-- Try it --
What is needed is an exact copy of the lines in the listing below, from the one with "become separate, and" up to and including the one with "- Tail: the second flag and guard are gone.", with no other lines.

-- Entries shown --
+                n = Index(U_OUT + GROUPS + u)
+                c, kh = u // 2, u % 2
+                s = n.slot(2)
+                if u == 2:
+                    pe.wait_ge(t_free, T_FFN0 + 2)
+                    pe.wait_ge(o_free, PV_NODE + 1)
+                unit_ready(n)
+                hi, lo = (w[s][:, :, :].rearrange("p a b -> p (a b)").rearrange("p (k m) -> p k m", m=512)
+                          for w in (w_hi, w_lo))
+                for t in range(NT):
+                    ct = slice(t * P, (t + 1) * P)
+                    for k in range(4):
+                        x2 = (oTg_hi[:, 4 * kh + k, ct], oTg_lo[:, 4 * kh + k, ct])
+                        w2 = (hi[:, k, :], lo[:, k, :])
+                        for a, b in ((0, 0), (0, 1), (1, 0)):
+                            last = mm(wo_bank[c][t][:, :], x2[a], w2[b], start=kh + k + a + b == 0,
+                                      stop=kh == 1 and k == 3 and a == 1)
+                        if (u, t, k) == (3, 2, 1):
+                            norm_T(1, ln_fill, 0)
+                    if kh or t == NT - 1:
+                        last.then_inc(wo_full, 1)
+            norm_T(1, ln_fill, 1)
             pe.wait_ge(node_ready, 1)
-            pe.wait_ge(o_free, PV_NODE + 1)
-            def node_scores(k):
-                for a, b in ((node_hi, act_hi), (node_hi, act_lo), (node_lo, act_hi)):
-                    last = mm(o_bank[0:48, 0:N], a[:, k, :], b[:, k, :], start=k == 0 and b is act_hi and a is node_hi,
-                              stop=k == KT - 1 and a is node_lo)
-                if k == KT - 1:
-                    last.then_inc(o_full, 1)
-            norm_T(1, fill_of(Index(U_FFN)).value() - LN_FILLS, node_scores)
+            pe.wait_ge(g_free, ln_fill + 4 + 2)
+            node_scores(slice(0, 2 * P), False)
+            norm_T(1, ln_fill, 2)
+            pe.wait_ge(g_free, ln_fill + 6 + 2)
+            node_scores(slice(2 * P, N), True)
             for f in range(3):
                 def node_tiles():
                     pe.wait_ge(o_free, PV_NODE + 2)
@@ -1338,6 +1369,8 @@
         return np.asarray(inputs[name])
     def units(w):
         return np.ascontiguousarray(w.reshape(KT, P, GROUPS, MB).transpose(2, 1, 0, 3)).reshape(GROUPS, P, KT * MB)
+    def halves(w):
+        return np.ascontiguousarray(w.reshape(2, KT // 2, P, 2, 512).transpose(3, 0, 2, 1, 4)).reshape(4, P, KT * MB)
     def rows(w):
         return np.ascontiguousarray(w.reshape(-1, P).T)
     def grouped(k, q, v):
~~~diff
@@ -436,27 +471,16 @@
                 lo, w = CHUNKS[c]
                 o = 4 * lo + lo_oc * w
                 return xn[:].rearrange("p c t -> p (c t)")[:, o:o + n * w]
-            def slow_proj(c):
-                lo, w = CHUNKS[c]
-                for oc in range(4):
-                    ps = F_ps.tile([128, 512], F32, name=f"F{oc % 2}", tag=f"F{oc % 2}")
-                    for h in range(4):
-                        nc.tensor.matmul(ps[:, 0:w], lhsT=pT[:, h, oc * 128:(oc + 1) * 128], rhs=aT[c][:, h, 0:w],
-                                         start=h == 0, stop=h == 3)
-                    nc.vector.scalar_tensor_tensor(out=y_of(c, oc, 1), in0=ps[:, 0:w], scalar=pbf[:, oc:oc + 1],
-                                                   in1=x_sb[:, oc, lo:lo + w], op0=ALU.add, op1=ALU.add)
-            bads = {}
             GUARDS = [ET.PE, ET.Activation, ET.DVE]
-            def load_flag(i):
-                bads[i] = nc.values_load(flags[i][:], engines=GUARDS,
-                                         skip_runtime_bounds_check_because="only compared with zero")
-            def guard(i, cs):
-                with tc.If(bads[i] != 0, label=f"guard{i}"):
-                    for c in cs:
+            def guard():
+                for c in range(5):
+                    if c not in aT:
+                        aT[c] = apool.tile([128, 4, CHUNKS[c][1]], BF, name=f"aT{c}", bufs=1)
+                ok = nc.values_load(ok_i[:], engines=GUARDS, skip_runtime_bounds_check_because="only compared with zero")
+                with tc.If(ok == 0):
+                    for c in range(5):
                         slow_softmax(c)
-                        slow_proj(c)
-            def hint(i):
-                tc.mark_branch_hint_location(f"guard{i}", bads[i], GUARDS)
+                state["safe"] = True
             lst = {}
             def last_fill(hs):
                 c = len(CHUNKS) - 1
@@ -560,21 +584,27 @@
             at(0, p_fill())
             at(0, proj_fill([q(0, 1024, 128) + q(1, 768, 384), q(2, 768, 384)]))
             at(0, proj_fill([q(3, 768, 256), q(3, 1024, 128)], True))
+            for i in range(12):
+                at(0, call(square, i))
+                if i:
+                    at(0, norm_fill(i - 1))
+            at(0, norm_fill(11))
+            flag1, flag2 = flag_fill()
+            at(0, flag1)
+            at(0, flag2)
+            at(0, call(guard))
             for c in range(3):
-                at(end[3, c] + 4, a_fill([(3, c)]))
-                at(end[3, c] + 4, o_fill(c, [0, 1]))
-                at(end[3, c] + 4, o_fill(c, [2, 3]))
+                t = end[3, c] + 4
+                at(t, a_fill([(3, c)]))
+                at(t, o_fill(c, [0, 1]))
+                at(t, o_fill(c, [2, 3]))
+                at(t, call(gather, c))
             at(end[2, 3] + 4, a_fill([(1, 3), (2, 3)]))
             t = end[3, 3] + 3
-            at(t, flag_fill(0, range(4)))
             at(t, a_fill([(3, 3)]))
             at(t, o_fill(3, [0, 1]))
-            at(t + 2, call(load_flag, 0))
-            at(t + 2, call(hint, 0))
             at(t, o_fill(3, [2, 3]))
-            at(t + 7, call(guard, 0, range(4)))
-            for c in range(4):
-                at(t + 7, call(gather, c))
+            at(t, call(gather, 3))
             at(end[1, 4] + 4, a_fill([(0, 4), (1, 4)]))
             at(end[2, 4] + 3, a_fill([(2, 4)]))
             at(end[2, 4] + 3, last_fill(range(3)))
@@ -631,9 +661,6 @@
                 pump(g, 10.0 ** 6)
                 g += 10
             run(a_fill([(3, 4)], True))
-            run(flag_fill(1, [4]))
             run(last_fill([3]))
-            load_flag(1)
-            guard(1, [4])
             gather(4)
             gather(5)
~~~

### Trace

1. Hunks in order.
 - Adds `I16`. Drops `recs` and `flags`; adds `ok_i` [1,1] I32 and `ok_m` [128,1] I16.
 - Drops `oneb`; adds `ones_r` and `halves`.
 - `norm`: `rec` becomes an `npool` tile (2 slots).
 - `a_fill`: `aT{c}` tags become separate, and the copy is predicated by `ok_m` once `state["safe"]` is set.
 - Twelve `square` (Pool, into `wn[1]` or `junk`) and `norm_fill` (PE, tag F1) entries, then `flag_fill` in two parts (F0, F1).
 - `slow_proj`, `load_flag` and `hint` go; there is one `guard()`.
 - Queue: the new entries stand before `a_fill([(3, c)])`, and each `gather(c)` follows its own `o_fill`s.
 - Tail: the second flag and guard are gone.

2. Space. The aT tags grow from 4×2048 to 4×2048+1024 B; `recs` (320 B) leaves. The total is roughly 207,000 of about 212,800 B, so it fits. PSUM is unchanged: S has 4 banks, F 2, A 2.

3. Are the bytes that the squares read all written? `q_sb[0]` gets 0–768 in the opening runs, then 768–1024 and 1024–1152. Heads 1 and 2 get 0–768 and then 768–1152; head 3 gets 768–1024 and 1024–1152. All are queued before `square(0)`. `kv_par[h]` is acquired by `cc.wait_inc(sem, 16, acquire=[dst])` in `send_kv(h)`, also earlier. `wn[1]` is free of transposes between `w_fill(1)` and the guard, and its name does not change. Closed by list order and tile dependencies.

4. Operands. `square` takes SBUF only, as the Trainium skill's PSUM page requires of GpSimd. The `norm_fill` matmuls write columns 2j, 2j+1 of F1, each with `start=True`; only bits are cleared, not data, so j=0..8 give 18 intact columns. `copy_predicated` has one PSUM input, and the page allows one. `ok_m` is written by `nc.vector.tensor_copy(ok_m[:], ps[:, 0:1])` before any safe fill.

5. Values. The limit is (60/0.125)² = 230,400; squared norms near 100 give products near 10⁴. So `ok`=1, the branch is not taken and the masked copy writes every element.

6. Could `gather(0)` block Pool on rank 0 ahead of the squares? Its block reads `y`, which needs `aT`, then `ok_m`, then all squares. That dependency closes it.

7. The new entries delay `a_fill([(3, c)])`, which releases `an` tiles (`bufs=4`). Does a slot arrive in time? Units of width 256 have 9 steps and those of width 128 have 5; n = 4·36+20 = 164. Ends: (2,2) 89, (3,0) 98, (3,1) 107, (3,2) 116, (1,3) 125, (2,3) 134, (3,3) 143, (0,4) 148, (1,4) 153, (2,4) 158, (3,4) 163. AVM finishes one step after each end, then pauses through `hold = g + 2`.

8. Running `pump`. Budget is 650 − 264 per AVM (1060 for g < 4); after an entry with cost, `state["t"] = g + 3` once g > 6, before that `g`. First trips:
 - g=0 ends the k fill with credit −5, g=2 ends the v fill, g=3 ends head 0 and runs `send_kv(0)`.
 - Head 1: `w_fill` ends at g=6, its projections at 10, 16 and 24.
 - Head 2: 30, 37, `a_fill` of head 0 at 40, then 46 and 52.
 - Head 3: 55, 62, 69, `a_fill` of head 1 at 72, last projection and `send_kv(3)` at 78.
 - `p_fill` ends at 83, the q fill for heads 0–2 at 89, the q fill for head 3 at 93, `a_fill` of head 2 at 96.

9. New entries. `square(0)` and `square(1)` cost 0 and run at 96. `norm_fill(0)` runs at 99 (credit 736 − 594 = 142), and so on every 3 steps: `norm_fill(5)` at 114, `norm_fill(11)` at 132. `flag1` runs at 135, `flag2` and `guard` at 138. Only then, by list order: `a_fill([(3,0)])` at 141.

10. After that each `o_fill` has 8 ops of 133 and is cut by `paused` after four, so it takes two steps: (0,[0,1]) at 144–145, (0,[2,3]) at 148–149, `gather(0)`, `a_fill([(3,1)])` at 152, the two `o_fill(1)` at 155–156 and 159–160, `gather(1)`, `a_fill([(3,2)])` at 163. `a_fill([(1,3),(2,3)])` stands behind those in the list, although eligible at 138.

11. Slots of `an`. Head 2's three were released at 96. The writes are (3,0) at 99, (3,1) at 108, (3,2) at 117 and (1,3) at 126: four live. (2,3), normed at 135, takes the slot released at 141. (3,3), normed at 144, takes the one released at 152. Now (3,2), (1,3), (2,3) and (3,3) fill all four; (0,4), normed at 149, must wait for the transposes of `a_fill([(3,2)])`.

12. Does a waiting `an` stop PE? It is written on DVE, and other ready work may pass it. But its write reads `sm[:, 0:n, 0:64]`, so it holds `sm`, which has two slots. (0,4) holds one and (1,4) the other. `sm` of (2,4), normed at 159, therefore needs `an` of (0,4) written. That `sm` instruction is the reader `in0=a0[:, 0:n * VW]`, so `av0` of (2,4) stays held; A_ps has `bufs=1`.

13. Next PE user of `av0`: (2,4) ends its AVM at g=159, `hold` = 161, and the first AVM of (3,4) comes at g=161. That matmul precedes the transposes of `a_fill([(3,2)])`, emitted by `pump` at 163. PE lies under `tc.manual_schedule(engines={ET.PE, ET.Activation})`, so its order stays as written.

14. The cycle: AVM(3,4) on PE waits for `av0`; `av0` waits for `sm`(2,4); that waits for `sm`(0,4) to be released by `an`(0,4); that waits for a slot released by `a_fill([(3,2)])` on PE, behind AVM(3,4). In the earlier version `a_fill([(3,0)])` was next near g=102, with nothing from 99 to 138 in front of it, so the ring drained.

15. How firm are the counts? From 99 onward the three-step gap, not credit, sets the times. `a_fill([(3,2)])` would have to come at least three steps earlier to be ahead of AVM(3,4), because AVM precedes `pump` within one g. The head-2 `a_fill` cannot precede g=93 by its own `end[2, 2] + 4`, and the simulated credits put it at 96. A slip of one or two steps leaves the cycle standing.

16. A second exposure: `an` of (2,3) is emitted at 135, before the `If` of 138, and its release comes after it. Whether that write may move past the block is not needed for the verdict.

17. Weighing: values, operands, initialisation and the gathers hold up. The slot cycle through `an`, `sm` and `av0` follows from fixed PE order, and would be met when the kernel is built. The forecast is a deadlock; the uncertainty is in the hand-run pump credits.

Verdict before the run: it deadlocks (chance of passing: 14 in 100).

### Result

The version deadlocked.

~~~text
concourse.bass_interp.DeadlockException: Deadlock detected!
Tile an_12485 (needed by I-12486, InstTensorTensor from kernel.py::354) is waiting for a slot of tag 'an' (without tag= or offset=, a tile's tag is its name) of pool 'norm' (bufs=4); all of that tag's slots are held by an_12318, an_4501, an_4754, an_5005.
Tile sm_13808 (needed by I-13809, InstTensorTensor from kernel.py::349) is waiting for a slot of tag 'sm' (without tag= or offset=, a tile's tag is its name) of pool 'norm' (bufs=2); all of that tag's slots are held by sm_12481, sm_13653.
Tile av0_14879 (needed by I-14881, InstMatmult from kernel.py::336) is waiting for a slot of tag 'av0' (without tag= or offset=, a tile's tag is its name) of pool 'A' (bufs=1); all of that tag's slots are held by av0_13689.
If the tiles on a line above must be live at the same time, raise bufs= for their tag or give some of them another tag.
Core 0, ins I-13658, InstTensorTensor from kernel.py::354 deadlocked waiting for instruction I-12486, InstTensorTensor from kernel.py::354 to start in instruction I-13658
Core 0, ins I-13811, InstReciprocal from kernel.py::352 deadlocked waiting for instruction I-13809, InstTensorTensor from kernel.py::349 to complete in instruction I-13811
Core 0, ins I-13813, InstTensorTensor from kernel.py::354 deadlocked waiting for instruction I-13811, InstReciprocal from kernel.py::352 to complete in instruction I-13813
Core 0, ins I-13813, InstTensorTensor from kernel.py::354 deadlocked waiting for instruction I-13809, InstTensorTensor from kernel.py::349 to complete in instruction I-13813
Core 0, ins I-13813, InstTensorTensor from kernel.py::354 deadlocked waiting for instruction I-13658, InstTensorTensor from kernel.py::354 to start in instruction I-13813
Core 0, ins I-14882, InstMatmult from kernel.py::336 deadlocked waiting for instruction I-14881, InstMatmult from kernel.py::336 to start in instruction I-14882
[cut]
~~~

-- Response below --
 - `a_fill`: `aT{c}` tags become separate, and the copy is predicated by `ok_m` once `state["safe"]` is set.
 - Twelve `square` (Pool, into `wn[1]` or `junk`) and `norm_fill` (PE, tag F1) entries, then `flag_fill` in two parts (F0, F1).
 - `slow_proj`, `load_flag` and `hint` go; there is one `guard()`.
 - Queue: the new entries stand before `a_fill([(3, c)])`, and each `gather(c)` follows its own `o_fill`s.
 - Tail: the second flag and guard are gone.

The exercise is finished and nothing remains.